- Born: Hermann 10 May 1858 Stuttgart, Kingdom of Württemberg
- Died: 1905 Ventimiglia, Italy
- Known for: Painter
- Notable work: "Vallone del Sasso" "Pomeriggio a Bordighera"

= Hermann Nestel =

German painter

Herman Nestel (1858-1905) was a German painter.

==Biography==
Hermann Nestel was born in Stuttgart and, from an early age, showed a particular aptitude for the arts. He began his artistic training in his hometown and then moved to Munich and Berlin. Like many artists of the time, he made his trip to Italy to complete his training.

In 1882 he was commissioned by the German Wilhelm Spemann to illustrate the Ligurian and French coasts, from Nice to La Spezia. The drawings of Nestel were used to illustrate the book "Die Riviera", written by Woldemar Kaden.

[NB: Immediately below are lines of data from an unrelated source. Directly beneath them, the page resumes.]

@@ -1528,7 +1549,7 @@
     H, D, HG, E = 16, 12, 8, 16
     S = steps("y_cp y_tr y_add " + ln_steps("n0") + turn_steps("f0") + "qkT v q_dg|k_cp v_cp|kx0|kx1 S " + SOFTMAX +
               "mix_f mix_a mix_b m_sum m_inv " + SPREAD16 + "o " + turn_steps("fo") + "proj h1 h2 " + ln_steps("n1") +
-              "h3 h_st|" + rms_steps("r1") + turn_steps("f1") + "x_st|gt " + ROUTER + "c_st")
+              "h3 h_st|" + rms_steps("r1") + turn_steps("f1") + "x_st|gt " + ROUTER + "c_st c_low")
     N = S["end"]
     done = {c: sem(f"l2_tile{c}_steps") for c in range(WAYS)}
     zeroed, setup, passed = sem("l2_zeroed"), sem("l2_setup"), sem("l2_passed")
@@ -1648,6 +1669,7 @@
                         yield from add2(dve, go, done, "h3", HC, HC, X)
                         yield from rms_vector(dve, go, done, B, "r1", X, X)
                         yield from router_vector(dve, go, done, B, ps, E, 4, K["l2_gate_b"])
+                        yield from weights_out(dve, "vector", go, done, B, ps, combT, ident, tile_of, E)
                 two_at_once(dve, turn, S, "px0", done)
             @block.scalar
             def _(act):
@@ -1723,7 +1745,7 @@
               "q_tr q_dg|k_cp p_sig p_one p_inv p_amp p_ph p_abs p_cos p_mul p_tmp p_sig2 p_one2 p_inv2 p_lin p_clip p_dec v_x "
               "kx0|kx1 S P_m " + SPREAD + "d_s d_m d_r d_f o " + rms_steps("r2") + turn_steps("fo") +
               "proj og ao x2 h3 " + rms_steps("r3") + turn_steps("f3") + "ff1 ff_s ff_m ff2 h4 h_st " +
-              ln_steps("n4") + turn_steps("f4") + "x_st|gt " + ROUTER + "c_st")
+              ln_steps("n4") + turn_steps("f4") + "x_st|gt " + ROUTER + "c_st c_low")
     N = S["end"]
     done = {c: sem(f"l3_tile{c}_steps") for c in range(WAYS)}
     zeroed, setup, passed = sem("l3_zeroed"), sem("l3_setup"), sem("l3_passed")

In 1887 he decided to settle in Bordighera. There, he met the botanist and landscape architect Ludwig Winter with whom he became friend. In Bordighera, he continued to collaborate with German publishers, in particular with the magazines "Gartenlaube" and "Über Land und Meer".

In Bordighera, one of Nestel's daughters married Antonio, the first-born of Ludwig Winter. Nestel then began a collaboration with Winter in the creation of gardens, without however interrupting his work as a painter. One of his most beautiful paintings is undoubtedly the "Vallone del Sasso" now housed at the International Institute of Ligurian Studies (IISL).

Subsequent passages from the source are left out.